Prime Minister Arseniy Yatsenyuk ordered a special investigation into the crash, as well as the downing of a Ukrainian AN-26 military cargo aircraft and a Ukrainian SU-25 fighter jet in the same area earlier this week.

"This is the third tragic incident in recent days after the AN-26 and SU-25 were shot down," Ukrainian President Petro Poroshenko said in a statement. "We can't rule out that this plane was also shot down, but we underscore that the Ukrainian armed forces were not carrying out any actions to strike airborne targets."

If a passenger jet was shot down over Ukraine, attackers would have had to use a sophisticated surface-to-air missile system, not the shoulder-fired weapons that are more accessible and easier to use.

Those weapons, nicknamed manpads, have been used in attacks against commercial aircraft in the past. But their rangedoesn't approach the 30,000-foot cruising altitude of passenger jets.

The Federal Aviation Administration said that Ukraine had advised pilots on Monday not to fly over the conflict zone in eastern Ukraine at altitudes between 26,000 and 32,000 feet—a height that Flight 17 appeared to have been exceeding before it crashed.

Under a codeshare agreement between Malaysia Air and the Dutch airline KLM, the downed flight was also flying as Flight KL4103. Dutch public broadcaster NOS reported that at least 55 Dutch citizens were on board the plane, based on early estimates of domestic travel agencies. Relatives of passengers gathered late Thursday at a restaurant in Amsterdam's Schiphol Airport to be briefed by officials. The people were escorted by security officers and couldn't be approached for comment.

French Foreign Minister Laurent Fabius said at least four French citizens were on board Flight 17. Air France, AF.FR -1.45% KLM, Lufthansa LHA.XE -2.37% and Air India announced that they would no longer route planes over the contested regions of eastern Ukraine.
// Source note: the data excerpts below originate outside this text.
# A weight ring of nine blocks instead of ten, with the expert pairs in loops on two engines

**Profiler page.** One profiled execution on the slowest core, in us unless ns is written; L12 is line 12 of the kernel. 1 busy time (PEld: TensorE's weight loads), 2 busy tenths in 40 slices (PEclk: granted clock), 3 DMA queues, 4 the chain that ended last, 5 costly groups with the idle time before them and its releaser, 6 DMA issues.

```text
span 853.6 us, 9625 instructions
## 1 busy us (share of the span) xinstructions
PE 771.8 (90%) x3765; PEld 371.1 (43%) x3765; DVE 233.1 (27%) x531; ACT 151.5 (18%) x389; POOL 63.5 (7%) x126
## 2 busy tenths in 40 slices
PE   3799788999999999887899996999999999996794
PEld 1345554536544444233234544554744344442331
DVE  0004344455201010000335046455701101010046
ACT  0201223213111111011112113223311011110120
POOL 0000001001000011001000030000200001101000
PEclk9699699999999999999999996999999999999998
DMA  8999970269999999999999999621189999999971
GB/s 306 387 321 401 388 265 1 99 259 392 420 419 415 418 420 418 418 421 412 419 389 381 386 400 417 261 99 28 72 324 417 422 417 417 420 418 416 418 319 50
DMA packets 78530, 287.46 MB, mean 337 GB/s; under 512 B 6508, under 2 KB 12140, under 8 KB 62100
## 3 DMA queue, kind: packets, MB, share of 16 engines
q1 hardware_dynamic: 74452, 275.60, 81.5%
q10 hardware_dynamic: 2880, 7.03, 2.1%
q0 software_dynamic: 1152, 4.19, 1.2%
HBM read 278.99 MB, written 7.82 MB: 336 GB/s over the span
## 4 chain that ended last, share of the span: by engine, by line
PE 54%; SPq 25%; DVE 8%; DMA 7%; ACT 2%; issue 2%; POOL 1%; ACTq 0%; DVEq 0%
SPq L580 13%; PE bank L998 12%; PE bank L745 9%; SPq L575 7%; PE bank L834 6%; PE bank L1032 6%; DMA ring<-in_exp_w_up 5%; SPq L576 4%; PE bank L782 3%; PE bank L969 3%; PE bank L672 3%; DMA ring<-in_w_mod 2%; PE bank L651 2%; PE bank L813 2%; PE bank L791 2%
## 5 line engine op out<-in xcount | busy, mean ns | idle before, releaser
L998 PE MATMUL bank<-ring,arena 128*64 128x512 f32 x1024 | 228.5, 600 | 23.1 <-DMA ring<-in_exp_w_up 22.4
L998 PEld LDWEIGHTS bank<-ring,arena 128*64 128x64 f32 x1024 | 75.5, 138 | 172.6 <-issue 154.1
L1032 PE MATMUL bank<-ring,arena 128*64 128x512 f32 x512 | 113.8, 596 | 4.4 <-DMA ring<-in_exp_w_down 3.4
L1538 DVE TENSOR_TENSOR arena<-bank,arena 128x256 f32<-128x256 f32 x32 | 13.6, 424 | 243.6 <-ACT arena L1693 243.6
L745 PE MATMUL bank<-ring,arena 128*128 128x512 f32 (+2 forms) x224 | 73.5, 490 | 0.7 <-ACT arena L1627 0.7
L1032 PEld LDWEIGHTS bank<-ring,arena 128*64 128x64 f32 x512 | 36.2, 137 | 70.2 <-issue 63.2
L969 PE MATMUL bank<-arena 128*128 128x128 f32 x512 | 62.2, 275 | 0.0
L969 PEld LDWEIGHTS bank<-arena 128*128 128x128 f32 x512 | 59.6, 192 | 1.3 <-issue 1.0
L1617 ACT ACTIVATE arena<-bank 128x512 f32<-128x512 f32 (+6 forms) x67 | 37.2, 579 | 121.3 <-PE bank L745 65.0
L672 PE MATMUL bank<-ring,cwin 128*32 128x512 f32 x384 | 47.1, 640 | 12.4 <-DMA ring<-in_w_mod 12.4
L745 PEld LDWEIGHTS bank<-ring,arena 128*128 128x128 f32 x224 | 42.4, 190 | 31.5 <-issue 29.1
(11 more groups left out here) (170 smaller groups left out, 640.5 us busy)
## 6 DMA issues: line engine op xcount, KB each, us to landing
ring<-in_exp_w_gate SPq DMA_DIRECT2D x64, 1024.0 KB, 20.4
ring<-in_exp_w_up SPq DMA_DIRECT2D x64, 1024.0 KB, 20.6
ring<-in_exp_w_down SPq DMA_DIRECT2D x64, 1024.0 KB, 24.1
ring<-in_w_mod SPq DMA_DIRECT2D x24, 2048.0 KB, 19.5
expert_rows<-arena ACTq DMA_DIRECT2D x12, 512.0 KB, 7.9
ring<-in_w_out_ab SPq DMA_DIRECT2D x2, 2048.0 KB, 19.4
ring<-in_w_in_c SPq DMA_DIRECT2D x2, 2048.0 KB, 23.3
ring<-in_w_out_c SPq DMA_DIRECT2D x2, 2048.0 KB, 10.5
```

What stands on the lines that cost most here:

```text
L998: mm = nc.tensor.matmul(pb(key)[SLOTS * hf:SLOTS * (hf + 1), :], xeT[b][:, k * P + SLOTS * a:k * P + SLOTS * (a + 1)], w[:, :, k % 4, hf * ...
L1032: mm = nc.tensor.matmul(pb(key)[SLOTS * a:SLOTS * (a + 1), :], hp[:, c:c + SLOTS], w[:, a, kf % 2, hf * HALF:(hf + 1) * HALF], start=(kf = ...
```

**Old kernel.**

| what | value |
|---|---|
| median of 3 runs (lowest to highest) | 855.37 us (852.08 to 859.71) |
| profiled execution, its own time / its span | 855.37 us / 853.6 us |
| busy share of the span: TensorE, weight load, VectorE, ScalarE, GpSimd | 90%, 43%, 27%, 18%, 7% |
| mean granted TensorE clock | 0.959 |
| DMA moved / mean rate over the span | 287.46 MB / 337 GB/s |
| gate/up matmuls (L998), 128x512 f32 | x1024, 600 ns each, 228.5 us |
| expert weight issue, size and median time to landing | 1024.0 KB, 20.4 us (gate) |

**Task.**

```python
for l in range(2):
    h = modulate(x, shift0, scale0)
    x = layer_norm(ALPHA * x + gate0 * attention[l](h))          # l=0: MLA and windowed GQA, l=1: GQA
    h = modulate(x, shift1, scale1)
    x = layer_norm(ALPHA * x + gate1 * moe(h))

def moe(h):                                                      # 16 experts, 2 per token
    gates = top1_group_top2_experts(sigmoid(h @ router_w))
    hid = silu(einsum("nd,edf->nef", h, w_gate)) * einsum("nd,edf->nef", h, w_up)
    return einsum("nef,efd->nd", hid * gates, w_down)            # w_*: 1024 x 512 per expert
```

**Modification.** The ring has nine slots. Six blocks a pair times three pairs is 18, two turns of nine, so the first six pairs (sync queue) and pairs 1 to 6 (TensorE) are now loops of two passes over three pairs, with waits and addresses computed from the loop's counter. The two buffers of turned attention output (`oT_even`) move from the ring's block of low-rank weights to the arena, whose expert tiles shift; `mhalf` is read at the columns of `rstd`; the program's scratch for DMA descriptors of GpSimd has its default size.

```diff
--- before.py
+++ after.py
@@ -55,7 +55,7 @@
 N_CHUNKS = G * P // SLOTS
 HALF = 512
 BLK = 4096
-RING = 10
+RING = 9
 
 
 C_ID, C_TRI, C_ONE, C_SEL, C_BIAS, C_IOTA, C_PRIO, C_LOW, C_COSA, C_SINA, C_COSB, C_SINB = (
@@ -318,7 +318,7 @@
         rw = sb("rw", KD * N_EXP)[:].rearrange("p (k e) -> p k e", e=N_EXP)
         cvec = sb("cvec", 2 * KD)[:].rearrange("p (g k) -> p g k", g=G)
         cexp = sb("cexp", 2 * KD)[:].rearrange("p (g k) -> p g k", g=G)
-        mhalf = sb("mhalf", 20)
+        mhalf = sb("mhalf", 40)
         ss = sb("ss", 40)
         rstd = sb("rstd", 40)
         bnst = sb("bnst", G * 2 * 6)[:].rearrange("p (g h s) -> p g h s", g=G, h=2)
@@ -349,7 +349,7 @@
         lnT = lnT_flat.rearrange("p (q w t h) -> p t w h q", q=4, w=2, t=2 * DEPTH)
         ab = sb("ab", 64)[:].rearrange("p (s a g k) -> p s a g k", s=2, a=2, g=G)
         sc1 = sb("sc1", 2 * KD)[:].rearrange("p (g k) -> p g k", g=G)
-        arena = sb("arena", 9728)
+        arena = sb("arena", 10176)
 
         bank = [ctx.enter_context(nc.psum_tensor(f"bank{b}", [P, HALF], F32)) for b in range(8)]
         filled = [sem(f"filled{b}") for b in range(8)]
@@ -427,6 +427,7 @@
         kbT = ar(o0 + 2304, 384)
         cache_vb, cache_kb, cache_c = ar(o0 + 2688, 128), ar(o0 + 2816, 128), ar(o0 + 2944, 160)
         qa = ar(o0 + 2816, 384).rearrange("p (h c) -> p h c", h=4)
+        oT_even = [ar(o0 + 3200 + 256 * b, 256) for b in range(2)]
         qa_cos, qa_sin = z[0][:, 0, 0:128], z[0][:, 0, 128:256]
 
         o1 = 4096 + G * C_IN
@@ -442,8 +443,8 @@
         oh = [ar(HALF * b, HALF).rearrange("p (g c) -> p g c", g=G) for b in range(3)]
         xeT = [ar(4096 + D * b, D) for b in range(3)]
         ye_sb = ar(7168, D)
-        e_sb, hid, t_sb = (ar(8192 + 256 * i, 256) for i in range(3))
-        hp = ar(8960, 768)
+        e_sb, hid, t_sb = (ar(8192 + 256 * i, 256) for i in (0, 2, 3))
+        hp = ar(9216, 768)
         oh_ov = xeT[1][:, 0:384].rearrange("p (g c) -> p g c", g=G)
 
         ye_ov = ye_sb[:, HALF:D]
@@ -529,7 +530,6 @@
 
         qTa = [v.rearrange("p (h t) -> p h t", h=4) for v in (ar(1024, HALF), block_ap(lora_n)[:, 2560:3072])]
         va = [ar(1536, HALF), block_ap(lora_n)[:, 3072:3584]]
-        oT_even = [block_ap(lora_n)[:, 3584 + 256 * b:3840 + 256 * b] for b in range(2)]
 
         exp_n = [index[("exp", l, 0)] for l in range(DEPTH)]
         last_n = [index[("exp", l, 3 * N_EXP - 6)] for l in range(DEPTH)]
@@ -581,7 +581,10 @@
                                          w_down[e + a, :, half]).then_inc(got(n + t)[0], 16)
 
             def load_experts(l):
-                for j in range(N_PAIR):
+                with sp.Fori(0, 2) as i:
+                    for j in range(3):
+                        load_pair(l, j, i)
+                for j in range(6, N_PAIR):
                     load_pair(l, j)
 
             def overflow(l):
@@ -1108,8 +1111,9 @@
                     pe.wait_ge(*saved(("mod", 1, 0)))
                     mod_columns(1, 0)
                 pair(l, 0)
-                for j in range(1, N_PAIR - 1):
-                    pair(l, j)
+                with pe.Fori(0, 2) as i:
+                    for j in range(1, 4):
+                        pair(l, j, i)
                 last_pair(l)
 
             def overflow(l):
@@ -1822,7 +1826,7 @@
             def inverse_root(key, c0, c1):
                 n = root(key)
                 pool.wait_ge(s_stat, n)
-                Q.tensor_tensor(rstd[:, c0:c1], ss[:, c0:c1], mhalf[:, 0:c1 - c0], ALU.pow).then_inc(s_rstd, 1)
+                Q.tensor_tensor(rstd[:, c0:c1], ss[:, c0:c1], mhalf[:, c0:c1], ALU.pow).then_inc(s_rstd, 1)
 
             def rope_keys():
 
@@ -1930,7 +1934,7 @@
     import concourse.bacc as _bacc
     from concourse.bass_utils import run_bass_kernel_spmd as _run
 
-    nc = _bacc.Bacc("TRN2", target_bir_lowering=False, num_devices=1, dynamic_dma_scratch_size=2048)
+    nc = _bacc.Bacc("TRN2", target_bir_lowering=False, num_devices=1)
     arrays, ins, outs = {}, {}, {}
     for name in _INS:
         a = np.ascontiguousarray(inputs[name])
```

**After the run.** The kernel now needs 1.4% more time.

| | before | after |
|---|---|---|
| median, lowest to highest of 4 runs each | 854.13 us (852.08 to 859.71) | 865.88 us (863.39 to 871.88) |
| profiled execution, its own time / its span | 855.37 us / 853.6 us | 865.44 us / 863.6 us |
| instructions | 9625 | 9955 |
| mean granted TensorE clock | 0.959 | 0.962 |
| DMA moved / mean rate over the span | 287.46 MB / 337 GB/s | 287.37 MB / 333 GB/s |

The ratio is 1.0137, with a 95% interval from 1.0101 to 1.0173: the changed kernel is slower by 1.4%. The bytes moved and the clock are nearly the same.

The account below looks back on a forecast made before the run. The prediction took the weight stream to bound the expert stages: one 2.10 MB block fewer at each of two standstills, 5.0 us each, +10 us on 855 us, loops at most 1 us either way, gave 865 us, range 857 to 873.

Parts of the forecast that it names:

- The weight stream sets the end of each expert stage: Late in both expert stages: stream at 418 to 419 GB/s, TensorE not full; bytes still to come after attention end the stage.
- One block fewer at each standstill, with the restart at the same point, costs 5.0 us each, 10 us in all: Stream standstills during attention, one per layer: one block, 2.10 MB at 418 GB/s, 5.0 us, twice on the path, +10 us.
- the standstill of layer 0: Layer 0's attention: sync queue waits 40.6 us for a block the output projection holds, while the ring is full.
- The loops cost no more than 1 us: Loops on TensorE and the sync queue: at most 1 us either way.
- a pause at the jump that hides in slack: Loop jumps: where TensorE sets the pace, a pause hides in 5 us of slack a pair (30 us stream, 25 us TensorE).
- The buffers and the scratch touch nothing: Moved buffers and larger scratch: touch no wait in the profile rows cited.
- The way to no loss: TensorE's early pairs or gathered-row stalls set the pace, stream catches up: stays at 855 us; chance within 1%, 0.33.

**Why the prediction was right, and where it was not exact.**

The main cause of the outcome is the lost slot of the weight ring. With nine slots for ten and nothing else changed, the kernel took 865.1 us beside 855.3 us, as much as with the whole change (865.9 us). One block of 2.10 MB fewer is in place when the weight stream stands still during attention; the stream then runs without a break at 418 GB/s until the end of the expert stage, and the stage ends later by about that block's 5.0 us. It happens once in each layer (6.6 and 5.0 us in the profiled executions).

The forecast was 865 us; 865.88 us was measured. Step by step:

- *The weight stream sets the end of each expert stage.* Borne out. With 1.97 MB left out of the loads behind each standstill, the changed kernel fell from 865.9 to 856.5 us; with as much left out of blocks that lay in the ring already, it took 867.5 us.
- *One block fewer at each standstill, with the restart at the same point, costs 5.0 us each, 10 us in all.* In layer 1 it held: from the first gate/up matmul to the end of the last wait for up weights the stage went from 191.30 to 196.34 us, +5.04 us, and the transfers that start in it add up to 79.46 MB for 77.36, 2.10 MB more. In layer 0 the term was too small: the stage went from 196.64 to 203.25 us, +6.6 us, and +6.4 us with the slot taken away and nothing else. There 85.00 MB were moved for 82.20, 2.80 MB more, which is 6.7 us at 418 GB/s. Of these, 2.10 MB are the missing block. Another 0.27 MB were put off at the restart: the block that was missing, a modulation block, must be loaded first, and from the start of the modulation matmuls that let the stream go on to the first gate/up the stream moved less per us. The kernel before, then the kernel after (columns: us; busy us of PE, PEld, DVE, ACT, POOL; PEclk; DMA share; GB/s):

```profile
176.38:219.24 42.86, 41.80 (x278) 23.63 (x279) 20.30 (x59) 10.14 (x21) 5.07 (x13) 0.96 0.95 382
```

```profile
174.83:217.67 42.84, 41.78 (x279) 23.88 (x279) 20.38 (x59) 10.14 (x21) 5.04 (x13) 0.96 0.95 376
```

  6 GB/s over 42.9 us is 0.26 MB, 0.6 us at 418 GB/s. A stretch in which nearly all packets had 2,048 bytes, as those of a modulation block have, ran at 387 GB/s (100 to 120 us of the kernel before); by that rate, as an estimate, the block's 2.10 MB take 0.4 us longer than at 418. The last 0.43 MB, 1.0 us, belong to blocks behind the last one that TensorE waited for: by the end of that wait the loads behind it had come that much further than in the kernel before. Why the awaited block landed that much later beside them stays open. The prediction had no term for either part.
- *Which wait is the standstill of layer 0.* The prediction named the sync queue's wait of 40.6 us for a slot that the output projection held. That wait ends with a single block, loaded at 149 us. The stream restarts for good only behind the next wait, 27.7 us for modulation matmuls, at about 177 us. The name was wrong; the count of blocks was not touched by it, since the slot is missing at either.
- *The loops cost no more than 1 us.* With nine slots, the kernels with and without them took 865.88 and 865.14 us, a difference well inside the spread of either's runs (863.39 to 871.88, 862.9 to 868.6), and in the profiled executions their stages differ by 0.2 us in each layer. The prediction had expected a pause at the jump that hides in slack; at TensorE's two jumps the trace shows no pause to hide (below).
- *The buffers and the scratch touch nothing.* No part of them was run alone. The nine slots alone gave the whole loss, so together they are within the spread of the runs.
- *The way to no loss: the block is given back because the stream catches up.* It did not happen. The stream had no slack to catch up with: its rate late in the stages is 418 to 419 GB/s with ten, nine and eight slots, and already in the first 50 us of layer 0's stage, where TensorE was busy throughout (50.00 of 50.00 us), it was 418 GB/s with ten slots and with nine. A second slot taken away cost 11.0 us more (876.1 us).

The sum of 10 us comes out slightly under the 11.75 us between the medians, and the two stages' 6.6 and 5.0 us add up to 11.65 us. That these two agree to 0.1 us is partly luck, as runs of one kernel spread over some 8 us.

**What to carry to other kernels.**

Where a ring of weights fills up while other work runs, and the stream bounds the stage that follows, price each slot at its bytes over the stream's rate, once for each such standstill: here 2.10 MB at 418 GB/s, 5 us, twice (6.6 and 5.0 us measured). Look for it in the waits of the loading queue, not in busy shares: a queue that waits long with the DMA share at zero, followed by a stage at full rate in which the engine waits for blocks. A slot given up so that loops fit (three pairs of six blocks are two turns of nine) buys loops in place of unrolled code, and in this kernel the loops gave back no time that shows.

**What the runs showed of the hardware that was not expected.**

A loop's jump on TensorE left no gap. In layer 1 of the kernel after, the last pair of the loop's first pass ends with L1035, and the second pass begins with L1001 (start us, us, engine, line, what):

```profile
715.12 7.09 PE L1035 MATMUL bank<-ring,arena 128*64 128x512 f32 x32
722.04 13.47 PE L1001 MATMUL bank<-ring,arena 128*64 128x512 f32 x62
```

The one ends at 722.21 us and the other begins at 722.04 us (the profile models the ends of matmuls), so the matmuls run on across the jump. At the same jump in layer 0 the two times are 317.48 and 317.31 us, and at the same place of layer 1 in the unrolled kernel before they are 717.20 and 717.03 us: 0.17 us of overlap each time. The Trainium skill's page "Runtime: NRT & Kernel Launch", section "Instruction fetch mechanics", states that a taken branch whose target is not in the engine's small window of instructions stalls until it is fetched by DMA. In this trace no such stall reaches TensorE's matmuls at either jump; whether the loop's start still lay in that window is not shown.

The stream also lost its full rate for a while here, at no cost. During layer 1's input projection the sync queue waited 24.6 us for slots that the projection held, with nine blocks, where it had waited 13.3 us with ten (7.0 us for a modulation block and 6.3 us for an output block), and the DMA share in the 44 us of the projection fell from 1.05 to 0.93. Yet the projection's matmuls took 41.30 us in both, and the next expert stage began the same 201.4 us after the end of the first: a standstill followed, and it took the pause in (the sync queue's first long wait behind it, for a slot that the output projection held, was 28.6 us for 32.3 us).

The FAA said U.S. airlines had also agreed to avoid the region.

Mr. Poroshenko expressed condolences to the relatives of those killed and said Ukrainian authorities were engaging in all possible rescue efforts.

Russian President Vladimir Putin expressed his sympathies to the prime minister of Malaysia for the crash over Ukrainian airspace, according to a statement published on the Kremlin's website.

"The Russian head of state asked to convey his most sincere words of sympathy and support to the families and friends of the victims," the Kremlin said. In 2001, the Ukrainian military mistakenly shot down a commercial passenger jet that was en route from Tel Aviv to Novosibirsk with a land-to-air missile that was fired during a military exercise. All the 66 passengers and 12 crew members on board the plane were killed in the blast.

In Malaysia, Prime Minister Najib Razak expressed shock and said the government was launching an immediate investigation into the incident.